After a plunge and a short swim to get rid of the dust and muck, an impromptu carnival was arranged. First of all came the long dive. This meant a run along the spring-board and a dive straight out. The diver in each case, when reaching the surface, had to tread water, keeping as nearly as possible to the spot of emergence.

Tom Hawkins led off, the others followed in order at twenty seconds' interval. The blacks, by reason of their native abilities in this direction, were made to do the dive with arms interlocked, Siamese twin fashion. The darkies were the whippers-in of this diving procession. Tom, who led off, faltered in his stride when leaving the spring-board. He rose to the surface at about thirty feet from the bank. Joe, who followed, dived a good ten feet farther out than Tom. Sandy, however, when he shot up through the water, was fully fifty feet from the shore. Both of the stockmen beat Joe, but were behind Sandy.

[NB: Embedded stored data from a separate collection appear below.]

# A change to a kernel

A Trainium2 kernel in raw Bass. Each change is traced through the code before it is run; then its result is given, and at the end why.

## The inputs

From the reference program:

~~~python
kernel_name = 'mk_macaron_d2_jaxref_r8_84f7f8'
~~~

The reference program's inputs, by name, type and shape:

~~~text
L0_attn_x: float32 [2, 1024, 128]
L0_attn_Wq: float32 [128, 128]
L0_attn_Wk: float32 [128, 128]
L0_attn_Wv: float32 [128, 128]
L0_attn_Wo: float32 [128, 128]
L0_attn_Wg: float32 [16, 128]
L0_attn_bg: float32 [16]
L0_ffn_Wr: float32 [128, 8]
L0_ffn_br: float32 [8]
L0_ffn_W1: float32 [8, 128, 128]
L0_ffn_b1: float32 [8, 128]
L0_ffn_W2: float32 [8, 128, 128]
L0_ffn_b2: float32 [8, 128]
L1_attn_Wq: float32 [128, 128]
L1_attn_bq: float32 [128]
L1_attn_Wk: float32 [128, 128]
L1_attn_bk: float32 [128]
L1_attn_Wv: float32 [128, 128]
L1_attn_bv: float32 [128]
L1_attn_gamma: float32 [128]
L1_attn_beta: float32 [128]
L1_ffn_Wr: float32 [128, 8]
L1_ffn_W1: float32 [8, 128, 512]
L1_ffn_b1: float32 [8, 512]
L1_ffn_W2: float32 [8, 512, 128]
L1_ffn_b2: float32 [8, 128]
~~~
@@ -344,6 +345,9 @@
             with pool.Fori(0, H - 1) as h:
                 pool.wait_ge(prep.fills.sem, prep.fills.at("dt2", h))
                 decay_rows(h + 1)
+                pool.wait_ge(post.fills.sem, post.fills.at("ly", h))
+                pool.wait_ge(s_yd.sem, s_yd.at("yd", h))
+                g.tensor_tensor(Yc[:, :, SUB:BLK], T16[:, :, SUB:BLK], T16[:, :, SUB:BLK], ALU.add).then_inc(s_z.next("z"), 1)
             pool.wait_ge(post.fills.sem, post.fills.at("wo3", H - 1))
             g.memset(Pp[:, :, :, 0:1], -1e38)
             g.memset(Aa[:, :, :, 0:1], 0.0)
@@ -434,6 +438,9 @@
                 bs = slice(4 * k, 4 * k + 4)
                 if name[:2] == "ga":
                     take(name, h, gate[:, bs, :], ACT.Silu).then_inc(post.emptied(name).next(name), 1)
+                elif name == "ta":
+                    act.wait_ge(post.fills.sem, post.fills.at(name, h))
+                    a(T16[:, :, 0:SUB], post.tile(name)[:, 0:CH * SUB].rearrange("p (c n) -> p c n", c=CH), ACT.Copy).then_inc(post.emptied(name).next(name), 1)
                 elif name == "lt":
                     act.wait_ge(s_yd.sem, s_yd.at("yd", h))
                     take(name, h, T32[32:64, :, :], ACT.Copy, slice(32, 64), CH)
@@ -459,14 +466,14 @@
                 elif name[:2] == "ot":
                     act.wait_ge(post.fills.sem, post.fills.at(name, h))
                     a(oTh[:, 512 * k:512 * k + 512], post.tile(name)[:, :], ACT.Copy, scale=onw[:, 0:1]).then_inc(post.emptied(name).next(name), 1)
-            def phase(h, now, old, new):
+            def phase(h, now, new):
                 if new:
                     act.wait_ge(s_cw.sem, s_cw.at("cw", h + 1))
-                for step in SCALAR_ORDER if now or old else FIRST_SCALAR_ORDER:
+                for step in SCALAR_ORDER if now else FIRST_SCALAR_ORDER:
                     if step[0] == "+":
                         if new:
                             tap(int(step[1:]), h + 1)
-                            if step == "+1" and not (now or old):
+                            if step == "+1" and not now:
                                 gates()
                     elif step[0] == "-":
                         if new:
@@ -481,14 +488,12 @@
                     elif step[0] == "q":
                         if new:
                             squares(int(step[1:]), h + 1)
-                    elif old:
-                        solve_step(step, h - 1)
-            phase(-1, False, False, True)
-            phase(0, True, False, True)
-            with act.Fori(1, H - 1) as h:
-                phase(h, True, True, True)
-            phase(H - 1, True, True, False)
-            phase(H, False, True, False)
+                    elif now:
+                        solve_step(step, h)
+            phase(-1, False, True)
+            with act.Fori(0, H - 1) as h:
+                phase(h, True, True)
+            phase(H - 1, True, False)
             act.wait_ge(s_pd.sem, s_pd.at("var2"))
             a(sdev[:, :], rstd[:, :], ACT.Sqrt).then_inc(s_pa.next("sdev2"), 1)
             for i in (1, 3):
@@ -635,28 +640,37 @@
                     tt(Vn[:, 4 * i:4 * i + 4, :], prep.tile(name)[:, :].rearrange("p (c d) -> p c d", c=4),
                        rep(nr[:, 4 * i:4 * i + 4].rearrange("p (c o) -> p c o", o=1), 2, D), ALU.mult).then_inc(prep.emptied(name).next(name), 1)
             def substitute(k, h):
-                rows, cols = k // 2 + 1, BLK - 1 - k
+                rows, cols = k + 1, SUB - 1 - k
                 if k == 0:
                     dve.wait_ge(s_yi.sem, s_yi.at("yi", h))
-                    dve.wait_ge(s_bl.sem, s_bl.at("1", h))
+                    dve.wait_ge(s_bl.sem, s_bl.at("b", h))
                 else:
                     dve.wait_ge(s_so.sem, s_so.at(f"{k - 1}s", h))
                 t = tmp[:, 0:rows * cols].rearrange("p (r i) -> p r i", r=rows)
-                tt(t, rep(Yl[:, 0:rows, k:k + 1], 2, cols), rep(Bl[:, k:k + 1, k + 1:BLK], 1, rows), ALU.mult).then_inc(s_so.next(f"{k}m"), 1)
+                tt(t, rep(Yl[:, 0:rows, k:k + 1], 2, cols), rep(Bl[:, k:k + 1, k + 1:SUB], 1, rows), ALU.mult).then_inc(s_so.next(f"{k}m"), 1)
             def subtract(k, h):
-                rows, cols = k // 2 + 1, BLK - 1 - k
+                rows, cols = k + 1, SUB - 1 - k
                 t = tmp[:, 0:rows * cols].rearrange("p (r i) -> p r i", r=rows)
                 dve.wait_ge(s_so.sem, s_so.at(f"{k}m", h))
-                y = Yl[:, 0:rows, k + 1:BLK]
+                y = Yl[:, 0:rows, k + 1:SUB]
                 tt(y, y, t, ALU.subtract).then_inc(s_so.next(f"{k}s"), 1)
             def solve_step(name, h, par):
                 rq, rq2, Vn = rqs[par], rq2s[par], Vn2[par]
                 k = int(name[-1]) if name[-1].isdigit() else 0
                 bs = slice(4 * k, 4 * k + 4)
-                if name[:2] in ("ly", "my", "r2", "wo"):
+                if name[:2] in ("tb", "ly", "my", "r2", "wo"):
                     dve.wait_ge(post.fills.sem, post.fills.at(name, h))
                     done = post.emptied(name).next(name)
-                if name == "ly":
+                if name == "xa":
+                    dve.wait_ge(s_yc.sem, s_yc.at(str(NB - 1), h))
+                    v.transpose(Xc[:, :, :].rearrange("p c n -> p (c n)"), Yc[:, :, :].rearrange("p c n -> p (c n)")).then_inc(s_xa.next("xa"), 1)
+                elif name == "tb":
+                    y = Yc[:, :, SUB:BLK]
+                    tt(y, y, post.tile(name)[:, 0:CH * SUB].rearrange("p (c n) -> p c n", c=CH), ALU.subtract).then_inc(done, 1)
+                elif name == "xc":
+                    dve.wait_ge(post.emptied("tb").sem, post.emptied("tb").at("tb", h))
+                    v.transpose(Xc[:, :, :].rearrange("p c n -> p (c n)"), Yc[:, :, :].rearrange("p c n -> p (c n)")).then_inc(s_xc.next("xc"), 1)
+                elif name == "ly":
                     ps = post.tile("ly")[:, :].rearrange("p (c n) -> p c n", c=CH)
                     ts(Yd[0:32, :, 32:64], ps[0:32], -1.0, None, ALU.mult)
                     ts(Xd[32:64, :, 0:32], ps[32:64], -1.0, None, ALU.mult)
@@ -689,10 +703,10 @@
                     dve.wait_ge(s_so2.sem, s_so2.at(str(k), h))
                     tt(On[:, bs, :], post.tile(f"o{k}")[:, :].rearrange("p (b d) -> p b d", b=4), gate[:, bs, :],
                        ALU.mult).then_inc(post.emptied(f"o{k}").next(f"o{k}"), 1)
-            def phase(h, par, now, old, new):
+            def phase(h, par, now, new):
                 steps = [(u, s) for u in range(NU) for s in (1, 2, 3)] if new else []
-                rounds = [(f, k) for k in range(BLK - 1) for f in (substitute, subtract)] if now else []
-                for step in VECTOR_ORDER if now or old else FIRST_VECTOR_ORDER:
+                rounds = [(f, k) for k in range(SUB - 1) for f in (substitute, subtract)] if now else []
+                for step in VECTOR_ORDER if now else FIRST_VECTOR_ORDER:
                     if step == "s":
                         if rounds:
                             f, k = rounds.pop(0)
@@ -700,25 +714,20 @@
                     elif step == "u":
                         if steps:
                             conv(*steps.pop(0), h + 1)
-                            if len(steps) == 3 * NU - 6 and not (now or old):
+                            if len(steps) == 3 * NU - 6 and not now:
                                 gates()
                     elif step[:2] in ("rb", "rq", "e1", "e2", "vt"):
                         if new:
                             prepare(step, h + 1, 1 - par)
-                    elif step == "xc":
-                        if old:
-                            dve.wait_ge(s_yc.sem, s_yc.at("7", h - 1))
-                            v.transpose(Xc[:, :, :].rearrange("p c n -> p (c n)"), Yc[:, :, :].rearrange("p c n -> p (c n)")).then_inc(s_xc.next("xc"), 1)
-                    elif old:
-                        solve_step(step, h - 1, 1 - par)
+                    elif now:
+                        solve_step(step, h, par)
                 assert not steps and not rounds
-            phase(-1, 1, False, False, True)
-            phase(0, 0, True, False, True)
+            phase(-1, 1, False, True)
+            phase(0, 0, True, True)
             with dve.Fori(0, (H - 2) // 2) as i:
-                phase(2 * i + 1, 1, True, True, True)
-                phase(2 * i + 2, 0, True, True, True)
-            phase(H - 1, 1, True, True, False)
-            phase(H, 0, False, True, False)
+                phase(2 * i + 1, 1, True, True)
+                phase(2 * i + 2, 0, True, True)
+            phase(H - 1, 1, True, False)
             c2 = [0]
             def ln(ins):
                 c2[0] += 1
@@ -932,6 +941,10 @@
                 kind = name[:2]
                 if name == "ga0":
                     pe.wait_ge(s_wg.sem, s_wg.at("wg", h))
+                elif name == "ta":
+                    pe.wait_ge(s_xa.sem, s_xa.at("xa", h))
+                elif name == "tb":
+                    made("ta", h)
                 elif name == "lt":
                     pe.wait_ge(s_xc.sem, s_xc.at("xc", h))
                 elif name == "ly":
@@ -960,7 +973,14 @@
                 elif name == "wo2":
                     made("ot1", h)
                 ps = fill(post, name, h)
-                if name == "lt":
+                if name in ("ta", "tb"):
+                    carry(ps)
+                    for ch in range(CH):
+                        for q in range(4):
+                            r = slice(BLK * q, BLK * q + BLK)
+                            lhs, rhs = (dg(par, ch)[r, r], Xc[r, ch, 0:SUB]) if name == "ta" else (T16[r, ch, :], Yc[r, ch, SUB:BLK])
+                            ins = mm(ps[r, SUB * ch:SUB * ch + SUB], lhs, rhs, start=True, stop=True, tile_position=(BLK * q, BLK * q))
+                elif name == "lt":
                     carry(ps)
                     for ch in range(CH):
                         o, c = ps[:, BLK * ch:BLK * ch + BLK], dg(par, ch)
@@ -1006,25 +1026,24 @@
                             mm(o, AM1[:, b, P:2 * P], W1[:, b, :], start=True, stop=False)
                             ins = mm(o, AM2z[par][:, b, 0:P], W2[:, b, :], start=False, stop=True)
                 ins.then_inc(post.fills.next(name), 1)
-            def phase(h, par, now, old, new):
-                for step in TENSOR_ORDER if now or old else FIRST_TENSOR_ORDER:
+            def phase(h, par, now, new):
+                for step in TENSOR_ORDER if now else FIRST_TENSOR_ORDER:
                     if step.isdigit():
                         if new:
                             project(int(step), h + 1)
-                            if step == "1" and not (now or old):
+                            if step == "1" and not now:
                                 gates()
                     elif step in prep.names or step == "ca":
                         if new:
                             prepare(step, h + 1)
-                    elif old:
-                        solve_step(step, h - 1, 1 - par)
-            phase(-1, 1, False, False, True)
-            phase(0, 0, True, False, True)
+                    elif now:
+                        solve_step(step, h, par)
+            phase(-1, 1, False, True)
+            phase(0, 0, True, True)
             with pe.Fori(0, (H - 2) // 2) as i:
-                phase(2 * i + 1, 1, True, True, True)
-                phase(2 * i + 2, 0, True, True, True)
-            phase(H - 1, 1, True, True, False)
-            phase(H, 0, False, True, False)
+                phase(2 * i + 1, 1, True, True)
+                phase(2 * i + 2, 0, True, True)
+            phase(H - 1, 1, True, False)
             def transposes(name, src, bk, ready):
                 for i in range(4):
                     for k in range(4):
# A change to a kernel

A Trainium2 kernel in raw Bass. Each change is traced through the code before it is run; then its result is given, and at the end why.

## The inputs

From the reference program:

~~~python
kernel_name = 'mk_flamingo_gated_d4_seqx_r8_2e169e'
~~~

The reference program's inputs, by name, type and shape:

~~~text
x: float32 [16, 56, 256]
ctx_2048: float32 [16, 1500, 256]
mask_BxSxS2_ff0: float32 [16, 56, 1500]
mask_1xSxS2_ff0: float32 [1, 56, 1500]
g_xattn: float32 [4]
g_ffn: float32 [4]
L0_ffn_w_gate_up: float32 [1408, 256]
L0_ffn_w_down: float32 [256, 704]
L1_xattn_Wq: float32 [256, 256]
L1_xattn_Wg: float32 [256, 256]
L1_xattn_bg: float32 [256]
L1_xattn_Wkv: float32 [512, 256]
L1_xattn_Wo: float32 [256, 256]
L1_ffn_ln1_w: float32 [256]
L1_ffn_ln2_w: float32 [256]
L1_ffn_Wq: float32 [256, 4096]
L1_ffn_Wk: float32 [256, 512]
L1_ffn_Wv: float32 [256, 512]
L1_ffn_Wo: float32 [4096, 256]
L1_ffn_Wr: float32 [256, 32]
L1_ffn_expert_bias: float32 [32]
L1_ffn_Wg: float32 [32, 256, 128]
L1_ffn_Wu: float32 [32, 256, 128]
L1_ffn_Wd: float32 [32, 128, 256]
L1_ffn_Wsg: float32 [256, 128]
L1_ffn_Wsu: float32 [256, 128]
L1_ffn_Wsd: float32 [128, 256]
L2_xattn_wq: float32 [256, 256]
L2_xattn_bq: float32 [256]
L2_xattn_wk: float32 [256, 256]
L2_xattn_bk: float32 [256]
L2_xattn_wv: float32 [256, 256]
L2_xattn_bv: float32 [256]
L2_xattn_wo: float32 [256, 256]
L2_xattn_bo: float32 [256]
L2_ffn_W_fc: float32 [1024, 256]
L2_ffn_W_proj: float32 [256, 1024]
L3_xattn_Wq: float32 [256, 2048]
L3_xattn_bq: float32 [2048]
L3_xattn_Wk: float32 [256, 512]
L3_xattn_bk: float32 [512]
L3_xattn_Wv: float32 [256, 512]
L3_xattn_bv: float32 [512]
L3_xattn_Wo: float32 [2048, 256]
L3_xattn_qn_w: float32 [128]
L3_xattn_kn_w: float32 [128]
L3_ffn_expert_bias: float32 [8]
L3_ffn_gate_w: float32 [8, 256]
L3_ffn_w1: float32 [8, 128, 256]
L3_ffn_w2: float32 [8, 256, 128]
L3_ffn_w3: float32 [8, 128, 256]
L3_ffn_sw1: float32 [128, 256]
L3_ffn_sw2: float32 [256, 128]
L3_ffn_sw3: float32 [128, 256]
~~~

Then came the blacks, side by side. With an even, measured, and springy stride they raced down the board, which was wide enough to admit of this manoeuvre. They took the water without a splash, like a pair of frogs, leaving scarce a ripple. It was naturally thought that by being coupled in this way matters would be evened. It was the general opinion that they would fail to reach Sandy's limit, and probably not get beyond Joe's. The boys eagerly awaited their reappearance, watching the water closely for some sign. After what appeared to be an interminable period they were startled by a double cooee, and, lo! the twins, so to speak, had risen at least twenty feet beyond Sandy, or seventy feet from the shore.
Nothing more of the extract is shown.